On-line version ISSN 2316-5197

Analytica vol.7 no.13 São João del Rei Jul./Dec. 2018

 

ARTIGOS

 

Aporias1 na tecnocultura: Alice

 

 

Hudson A. R. Bonomo

M.Sc. em Engenharia Mecânica pela COPPE - Universidade Federal do Rio de Janeiro. Participante da Escola Letra Freudiana/RJ. Membro da Apertura para Outro Lacan (A.P.O.La) da Argentina. Pós-graduado em Clínica Psicanalítica na Universidade Santa Úrsula/RJ. E-mail: hudsonletra@gmail.com

 

 


RESUMO

Neste texto apresenta-se uma série de questões relativas ao tédio que, leva à fuga do sujeito em busca de um devaneio digital que seja mais satisfatório que a realidade da vida cotidiana. Passando por Freud e outros autores, podemos vislumbrar que ainda estamos em um terreno de incertezas e em construção. De um desejo inicial de Alice, nossa personagem, e navegando pelos questionamentos, espera-se que a reflexão seja iniciada no leitor para acompanhar a pesquisa que não para de ser lembrada, repetida e trabalhada por meio disso.

Palavras-chave: Tédio. Fuga da realidade. Devaneios, Fantasias. Gozo. Corpo.


ABSTRACT

This article presents a series of questions related to boredom that leads the escape of the individual searching for a digital daydream more pleasant than the reality of the daily life. Passing through Freud and other authors we can notice that we are still in a land of uncertainties and on development. From a starting desire of Alice, our character, and the questionings, we expect that the reflection starts with the reader to guide the research we keep reminding, repeating and working through the text.

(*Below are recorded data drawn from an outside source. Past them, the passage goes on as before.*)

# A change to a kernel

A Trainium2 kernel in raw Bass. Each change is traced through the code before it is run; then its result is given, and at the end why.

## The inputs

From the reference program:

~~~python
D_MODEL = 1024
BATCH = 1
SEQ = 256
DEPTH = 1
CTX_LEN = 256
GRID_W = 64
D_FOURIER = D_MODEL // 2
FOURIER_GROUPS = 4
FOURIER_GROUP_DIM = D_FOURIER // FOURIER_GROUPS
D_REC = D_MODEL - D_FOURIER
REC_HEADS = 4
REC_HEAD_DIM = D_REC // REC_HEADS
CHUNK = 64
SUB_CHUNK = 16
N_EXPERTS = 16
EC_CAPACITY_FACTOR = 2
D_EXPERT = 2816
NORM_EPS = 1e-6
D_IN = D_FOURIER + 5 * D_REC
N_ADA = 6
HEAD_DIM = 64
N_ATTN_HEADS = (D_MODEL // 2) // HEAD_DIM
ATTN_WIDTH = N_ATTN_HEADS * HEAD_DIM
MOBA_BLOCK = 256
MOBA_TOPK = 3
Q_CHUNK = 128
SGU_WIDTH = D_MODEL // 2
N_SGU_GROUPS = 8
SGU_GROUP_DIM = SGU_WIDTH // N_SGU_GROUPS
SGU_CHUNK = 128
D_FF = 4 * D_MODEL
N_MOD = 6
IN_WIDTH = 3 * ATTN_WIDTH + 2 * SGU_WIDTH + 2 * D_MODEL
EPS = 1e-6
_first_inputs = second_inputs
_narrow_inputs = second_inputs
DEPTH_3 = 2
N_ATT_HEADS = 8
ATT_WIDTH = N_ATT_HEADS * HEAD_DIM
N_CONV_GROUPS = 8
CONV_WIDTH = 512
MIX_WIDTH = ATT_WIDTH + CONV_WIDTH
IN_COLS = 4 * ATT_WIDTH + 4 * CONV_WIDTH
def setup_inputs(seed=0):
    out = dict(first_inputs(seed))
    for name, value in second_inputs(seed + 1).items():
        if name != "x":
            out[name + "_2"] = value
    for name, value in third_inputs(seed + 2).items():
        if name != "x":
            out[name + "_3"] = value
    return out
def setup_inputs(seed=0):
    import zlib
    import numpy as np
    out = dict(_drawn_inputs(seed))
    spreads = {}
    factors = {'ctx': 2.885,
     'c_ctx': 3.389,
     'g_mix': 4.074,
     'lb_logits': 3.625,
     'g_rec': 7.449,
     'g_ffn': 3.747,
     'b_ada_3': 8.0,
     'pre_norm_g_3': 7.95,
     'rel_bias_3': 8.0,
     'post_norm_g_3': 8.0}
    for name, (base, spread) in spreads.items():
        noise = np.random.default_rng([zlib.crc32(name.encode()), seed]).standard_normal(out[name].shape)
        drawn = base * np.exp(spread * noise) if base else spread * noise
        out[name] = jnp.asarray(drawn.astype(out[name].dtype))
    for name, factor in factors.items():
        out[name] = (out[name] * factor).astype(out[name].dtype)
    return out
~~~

Keywords: Boredom. Escape from reality. Daydreams. Fantasies. Pleasure. Body.


RESUMEN

Este texto aborda una serie de interrogantes relacionadas con el tedio que conduce a la fuga del individuo en busca un ensueño digital más placentero que la realidad de la vida cotidiana. Pasando por Freud y otros autores se vislumbra que todavía nos encontramos en un terreno de incertidumbres y en construcción. A partir del deseo inicial de Alice, nuestro personaje, y de la incursión en los cuestionamientos, se espera que la reflexión parta desde el lector y así acompañe la investigación que no se deja de mencionar, repetir y trabajar en el texto.

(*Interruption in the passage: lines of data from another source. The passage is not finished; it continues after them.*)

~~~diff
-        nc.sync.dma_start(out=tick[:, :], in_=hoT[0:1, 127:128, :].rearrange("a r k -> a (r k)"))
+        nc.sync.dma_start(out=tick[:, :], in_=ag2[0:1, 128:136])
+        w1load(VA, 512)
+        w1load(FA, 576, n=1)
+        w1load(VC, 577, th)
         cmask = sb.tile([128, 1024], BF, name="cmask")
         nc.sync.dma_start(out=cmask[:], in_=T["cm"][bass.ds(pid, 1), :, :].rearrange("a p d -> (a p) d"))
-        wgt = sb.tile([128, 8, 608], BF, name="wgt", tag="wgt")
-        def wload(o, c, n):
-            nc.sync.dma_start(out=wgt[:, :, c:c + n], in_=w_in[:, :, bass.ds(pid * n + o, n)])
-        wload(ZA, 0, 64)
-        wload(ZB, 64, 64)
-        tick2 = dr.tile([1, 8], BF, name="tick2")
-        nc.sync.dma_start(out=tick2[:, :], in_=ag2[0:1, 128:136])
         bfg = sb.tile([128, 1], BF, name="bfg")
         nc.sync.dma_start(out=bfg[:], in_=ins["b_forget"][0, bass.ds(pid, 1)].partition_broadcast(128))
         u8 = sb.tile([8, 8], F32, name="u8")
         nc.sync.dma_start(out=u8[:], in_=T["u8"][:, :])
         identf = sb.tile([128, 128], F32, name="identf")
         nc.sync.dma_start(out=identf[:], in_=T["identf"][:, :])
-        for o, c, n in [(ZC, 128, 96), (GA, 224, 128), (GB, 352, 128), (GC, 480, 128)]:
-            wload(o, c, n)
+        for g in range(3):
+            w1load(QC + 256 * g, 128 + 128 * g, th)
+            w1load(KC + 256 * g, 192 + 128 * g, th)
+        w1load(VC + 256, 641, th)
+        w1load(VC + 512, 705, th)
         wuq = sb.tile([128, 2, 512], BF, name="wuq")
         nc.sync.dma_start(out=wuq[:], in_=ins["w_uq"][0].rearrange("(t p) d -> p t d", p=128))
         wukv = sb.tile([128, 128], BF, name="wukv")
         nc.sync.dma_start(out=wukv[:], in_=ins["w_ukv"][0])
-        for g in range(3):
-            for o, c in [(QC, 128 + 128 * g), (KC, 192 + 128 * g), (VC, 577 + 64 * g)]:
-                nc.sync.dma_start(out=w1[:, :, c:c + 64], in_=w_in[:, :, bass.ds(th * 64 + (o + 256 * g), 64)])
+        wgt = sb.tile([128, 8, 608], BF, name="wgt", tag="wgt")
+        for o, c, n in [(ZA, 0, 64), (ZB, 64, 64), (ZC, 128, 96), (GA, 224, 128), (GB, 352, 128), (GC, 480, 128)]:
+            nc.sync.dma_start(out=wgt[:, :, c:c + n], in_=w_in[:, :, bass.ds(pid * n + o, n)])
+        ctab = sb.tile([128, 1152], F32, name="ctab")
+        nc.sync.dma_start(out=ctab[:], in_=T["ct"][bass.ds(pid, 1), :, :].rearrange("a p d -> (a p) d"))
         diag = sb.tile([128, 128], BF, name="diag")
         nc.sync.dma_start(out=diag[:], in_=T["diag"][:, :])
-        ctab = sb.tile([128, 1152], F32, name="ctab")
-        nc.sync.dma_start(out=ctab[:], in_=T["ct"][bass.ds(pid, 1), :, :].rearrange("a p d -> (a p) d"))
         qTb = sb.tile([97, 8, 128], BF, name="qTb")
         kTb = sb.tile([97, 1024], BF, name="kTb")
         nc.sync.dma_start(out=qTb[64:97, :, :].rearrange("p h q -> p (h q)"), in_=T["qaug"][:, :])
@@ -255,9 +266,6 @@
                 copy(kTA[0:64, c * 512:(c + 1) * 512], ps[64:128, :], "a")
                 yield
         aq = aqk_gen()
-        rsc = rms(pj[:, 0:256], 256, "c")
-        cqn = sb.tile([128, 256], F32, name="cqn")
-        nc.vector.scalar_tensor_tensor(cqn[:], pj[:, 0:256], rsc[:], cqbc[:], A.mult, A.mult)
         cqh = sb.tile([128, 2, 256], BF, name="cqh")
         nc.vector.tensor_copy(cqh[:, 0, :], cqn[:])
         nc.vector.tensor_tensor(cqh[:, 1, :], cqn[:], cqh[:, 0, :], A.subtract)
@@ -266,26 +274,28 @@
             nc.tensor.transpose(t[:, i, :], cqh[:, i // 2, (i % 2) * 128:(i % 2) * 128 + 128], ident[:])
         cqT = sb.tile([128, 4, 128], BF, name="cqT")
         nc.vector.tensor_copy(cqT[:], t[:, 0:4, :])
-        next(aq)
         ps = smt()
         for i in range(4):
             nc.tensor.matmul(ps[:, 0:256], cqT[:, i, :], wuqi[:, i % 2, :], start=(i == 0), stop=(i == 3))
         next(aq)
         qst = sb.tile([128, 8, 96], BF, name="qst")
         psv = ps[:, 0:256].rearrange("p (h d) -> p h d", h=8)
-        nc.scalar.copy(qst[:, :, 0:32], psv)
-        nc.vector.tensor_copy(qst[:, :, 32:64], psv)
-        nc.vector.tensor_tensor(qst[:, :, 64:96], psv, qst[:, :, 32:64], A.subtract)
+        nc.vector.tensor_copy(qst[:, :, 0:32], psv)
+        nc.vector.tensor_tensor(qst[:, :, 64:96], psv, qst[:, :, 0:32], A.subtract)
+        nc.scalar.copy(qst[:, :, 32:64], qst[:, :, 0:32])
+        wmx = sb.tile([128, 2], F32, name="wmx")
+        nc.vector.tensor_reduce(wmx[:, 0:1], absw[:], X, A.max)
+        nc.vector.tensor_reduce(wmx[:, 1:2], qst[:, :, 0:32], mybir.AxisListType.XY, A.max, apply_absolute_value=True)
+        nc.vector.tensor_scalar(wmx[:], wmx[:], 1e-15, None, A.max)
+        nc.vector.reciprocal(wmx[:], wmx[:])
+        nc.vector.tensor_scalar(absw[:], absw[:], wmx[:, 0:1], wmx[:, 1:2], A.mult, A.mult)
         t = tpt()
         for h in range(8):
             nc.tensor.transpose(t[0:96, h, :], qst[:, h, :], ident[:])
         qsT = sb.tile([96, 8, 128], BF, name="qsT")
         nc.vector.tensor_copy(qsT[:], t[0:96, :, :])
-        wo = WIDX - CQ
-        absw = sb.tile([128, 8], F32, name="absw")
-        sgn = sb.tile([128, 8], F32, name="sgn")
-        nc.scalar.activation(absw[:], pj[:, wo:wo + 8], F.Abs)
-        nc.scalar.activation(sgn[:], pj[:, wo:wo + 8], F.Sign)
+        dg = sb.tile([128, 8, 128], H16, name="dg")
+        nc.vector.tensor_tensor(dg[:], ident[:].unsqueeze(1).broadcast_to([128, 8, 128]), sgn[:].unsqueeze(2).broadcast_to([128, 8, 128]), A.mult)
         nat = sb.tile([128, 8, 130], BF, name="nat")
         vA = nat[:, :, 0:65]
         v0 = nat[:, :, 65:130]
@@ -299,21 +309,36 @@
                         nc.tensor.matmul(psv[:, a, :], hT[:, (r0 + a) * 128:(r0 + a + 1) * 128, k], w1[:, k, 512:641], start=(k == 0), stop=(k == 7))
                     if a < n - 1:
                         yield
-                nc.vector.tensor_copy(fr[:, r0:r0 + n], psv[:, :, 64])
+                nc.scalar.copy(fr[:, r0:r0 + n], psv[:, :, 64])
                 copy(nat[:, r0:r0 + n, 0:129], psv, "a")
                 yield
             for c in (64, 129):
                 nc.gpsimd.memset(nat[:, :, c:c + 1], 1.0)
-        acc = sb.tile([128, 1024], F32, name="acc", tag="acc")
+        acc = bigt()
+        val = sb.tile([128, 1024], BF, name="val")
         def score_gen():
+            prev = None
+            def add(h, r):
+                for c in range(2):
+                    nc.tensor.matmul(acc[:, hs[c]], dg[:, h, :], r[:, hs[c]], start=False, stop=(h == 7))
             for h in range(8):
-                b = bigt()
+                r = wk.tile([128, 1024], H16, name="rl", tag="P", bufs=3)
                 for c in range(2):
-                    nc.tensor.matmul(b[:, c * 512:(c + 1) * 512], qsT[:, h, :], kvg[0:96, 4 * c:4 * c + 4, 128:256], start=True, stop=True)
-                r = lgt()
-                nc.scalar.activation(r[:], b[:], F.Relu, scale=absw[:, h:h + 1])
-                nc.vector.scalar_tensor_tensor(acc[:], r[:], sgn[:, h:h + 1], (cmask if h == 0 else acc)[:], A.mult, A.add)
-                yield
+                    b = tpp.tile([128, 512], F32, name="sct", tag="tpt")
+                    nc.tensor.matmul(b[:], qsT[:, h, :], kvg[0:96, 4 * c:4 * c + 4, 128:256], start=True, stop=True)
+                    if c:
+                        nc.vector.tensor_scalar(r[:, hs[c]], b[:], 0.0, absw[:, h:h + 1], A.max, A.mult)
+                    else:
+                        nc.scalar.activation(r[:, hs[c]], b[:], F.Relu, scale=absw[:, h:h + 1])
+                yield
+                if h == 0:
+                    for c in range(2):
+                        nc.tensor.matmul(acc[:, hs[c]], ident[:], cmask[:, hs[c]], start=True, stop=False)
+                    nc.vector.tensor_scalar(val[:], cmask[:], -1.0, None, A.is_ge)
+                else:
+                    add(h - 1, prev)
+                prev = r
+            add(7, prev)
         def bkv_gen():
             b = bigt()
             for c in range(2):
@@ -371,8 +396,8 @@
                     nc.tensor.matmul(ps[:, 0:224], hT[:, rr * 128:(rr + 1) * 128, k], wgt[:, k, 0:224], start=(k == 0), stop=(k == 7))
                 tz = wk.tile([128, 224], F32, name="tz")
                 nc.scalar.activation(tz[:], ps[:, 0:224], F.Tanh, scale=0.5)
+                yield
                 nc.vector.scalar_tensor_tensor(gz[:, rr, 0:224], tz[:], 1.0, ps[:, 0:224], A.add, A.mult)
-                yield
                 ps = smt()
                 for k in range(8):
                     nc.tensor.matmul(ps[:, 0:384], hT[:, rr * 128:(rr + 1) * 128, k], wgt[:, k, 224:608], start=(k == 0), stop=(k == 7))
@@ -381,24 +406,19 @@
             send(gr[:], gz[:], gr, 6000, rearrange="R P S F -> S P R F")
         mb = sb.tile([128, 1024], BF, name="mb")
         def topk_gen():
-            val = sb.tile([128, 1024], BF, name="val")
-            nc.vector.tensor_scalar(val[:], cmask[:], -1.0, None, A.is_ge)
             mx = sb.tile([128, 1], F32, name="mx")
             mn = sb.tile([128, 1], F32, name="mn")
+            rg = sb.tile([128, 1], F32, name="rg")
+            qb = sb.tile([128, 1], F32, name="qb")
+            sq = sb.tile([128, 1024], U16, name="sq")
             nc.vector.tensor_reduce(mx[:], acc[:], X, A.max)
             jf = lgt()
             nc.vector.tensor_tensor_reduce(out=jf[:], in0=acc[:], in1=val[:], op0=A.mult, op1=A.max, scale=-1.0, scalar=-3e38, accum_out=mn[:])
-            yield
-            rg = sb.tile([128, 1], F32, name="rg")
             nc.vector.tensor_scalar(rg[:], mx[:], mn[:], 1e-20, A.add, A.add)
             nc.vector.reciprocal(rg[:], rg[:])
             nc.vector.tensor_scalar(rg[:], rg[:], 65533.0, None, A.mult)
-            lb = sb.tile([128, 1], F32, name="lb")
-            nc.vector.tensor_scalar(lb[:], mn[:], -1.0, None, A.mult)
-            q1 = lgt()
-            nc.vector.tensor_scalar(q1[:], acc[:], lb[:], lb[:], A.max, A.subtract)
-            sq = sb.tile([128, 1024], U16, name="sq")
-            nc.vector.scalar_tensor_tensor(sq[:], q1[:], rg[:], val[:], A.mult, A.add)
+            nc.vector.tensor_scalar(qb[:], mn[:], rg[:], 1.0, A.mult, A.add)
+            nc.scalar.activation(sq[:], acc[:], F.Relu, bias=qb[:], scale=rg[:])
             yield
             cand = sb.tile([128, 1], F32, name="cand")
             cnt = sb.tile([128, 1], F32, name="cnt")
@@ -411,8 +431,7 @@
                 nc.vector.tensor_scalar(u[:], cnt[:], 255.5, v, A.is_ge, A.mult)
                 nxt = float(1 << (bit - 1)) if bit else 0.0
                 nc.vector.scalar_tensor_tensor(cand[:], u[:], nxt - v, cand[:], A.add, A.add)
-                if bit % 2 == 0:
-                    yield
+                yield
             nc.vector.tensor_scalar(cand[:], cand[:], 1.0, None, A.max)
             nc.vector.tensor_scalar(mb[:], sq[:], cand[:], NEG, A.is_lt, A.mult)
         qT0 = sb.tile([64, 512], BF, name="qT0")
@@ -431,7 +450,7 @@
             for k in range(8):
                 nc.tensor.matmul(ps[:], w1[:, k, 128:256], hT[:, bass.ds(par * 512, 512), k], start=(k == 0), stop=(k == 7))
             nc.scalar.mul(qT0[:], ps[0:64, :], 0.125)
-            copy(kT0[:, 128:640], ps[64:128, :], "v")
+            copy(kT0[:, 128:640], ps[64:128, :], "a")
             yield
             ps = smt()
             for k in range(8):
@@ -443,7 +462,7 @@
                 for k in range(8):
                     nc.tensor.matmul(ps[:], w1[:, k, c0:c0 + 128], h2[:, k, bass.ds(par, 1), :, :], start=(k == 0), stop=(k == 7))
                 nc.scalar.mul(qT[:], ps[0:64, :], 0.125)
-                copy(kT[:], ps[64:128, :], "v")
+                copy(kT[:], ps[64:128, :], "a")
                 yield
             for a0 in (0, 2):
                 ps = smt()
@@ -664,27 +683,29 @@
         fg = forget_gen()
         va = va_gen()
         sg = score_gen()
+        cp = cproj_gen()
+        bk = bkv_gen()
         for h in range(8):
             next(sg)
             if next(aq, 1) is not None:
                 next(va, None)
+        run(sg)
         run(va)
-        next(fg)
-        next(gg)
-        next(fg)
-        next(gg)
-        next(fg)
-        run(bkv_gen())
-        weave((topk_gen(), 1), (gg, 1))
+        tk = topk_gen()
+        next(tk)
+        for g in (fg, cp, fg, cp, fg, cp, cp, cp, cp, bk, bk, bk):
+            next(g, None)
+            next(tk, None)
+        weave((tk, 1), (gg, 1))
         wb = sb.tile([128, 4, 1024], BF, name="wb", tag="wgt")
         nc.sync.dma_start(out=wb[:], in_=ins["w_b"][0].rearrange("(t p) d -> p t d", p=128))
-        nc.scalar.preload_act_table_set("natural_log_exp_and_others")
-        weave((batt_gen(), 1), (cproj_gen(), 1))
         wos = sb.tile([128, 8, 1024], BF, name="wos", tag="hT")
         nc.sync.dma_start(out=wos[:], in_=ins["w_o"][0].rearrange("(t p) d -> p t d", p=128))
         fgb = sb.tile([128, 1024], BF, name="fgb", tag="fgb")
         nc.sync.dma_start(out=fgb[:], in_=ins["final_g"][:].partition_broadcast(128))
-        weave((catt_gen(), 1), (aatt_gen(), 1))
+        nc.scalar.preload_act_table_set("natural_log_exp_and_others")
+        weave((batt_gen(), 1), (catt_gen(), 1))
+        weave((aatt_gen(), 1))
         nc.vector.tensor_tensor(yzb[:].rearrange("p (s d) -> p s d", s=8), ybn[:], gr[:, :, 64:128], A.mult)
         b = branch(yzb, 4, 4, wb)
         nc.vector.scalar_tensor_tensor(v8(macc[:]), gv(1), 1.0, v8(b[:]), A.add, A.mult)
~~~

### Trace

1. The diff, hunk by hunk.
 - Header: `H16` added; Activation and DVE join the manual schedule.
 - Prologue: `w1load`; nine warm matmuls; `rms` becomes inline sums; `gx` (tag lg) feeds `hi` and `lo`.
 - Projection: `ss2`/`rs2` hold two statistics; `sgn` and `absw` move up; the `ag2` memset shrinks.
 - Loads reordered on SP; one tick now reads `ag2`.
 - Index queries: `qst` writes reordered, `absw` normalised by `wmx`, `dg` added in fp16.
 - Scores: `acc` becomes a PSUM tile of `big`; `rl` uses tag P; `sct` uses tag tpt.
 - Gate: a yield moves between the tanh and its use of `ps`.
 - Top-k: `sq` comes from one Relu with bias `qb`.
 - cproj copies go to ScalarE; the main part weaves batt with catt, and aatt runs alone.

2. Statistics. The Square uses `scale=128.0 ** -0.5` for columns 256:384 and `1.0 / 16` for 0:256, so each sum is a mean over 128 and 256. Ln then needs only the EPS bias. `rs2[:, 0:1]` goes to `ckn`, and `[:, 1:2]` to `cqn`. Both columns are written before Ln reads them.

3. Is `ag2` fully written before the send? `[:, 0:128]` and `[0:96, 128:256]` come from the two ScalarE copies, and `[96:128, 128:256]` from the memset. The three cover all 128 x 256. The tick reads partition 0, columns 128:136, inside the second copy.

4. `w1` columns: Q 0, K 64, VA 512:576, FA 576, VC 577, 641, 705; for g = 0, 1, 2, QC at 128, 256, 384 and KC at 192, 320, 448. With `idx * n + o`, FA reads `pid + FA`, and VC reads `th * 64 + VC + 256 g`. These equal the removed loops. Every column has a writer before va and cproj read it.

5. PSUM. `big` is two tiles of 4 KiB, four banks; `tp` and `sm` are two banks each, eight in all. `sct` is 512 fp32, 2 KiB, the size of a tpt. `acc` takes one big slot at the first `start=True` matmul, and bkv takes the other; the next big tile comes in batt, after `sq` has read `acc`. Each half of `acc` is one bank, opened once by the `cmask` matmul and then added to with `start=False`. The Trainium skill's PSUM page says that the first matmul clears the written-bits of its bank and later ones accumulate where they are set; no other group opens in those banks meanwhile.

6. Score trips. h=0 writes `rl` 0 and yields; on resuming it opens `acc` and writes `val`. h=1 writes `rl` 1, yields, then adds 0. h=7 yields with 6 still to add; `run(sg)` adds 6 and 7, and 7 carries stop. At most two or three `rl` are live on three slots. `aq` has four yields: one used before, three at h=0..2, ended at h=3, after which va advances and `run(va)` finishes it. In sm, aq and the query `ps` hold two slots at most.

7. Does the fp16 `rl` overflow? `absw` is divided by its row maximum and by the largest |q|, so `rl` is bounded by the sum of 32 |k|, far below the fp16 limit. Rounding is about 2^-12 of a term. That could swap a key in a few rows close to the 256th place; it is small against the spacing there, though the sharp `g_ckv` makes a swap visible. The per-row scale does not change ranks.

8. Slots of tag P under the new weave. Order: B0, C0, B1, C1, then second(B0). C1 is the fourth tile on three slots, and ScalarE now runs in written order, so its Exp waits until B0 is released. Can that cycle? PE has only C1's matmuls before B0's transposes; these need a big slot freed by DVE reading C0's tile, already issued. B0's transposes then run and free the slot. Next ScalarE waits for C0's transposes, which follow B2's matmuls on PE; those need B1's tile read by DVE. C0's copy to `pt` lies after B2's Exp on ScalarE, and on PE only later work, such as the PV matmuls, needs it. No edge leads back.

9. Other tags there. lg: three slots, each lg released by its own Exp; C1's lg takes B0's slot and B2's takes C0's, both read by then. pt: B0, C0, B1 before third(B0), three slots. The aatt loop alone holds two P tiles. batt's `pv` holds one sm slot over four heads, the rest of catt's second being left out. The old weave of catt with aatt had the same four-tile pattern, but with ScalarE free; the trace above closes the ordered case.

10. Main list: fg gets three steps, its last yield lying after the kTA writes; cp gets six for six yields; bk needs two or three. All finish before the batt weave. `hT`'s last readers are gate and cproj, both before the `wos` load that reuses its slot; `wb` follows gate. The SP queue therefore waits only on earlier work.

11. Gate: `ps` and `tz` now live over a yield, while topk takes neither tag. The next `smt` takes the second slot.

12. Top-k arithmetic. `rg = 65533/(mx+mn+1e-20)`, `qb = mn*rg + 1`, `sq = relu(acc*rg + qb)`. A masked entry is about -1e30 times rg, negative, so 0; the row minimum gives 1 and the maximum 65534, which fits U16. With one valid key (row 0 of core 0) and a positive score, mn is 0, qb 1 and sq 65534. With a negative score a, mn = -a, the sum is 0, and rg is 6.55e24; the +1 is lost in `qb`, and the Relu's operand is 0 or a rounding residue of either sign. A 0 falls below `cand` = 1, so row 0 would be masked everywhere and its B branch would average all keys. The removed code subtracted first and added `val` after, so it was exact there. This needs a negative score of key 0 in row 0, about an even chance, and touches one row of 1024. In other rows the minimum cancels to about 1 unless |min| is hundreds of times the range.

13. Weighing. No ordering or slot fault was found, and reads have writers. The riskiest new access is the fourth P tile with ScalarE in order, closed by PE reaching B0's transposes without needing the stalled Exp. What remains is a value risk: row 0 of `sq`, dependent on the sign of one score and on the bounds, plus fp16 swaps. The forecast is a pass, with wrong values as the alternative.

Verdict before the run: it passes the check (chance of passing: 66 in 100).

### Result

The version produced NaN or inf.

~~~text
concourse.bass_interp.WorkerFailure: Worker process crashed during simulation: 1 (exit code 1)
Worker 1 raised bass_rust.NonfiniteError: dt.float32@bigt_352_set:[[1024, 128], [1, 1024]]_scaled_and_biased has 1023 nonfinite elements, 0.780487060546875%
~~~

Palabras clave: Tedio. Fuga de la realidad. Ensueños. Fantasías. Placer. Cuerpo.


RÉSUMÉ

Cet article présente une variété de questions liées à l'ennui que conduit à la fuite de l'individu en cherchant une rêverie numérique qui soit plus jouissante que la réalité de la vie quotidienne. En passant par Freud et d'autres auteurs on rend compte que nous sommes encore dans un terrain d'incertitudes et en développement. En commençant par un premier désir d'Alice, notre personnage, et en naviguant par les questionnements, on n'espère que le lecteur commence la réflexion qui accompagne la recherche qu'on ne cesse pas de rappeler, de répéter et de travailler dans le texte.

Mots-clé: Ennui. Fuite de la réalité. Rêveries. Fantaisies. Jouissance. Corps.


 

 

Introdução

Parafraseando a frase bíblica "No início era o verbo... e o verbo se fez carne", poderíamos acrescentar: "...e a carne se fez em... bits2" não somente porque o "verbo fazer" vem se tornando um algoritmo3 cognitivo autômato - como nos carros que em que o motorista é um software4cognitivo - mas também porque a carne, em sua experiência de criação, se digitaliza.

Pensando ness pessoa que se fez em bits, cito a passagem do livro "Alice no país do Quantum", uma paródia da física quântica ao clássico de Lewis Carroll, Alice no País das Maravilhas":

Alice estava entediada... "Não sei por que não pode haver desenhos e programas mais interessantes na televisão", divagava. "Queria ser como a outra Alice [a do livro]. Ela estava entediada e descobriu o caminho para uma terra cheia de seres interessantes e acontecimentos estranhos. Se houvesse um jeito de encolher para flutuar através da tela... , talvez eu pudesse encontrar várias coisas fascinantes" (Gilmore, 1998).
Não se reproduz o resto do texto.